No such luck on the Internet. A well-designed Internet course will have a number of special characteristics, all of which run exactly counter to the expectations of traditional classroom learning. Let’s consider some of them.

1. Multiple Points of Entry

Students must be able to start and stop their instruction at virtually any point. Of course, in many circumstances (and particularly in real estate) it is essential that one concept be mastered in order to understand the next, and the course can be designed to do that. However, insofar as it is possible to do so, the course must permit the student to essentially structure it himself or herself.

One way to do that is by breaking the content up into separate, self-supporting modules that can be accessed by the student in any order. Another way is by providing hyperlinks.

In the classroom, the instructor is bound by constraints of time and logistics. There may be fascinating historical, theoretical or otherwise interesting but nontested information that the instructor would love to share with the students, but the demands of clock, calendar and commission force the instructor to stick to the essentials. Of couse, supplementary handouts can be prepared and distributed "for further reading," or recommendations can be made for additional study, but the students are operating under the same chronological and content restraints as the instructor.

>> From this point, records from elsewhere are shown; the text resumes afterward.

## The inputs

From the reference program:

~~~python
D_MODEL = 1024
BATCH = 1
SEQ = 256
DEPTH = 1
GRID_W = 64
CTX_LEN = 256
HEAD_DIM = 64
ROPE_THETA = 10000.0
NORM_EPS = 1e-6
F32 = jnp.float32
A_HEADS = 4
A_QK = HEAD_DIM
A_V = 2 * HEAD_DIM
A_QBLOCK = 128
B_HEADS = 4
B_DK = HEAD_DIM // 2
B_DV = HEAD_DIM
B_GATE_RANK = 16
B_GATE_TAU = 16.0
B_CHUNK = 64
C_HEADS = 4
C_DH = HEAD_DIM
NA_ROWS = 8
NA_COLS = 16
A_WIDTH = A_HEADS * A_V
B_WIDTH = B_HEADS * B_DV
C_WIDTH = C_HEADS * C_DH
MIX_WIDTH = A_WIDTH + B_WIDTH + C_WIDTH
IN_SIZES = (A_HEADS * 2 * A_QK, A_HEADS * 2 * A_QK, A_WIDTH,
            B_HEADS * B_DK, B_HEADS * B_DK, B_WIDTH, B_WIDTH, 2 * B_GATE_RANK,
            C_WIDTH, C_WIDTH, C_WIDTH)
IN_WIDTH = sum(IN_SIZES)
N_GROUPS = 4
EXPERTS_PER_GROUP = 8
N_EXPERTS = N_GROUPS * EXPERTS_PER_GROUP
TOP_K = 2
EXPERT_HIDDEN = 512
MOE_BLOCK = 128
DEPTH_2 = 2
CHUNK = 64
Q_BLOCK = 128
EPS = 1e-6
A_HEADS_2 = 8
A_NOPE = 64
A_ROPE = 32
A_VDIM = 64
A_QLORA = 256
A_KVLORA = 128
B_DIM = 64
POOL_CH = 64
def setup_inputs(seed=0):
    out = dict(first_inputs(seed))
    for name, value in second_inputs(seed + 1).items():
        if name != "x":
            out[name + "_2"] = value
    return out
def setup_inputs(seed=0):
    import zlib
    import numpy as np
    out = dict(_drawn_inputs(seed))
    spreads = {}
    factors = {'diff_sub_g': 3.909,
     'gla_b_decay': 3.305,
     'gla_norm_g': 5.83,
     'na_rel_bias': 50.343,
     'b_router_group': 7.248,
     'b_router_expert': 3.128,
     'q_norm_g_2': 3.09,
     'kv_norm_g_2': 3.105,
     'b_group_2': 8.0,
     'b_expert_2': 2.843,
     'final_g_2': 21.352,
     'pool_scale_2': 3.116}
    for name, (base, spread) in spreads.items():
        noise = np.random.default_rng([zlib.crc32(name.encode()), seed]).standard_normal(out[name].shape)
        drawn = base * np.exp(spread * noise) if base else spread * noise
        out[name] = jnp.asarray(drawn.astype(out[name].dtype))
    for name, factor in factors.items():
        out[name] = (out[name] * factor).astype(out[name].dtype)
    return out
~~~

On the Internet, however, all that information can be made available through hyperlinks. A hyperlink is a URL -- a web address, like http://www.real-estate-ed.com -- where a specific file resides. By including hyperlinks, the instructor provides front-door access to additional depths of information. The user is clued to the hyperlink by the fact that the word or words are a different color. When the user positions the cursor over the word and clicks on his or her mouse, the file is accessed and the information retrieved. The new file may contain additional hyperlinks, permitting the user to construct a custom-tailored chain of topical data that directly addresses his or her information needs. The hyperlink may be represented on the screen by words that are a different color from the surrounding text or by buttons or icons.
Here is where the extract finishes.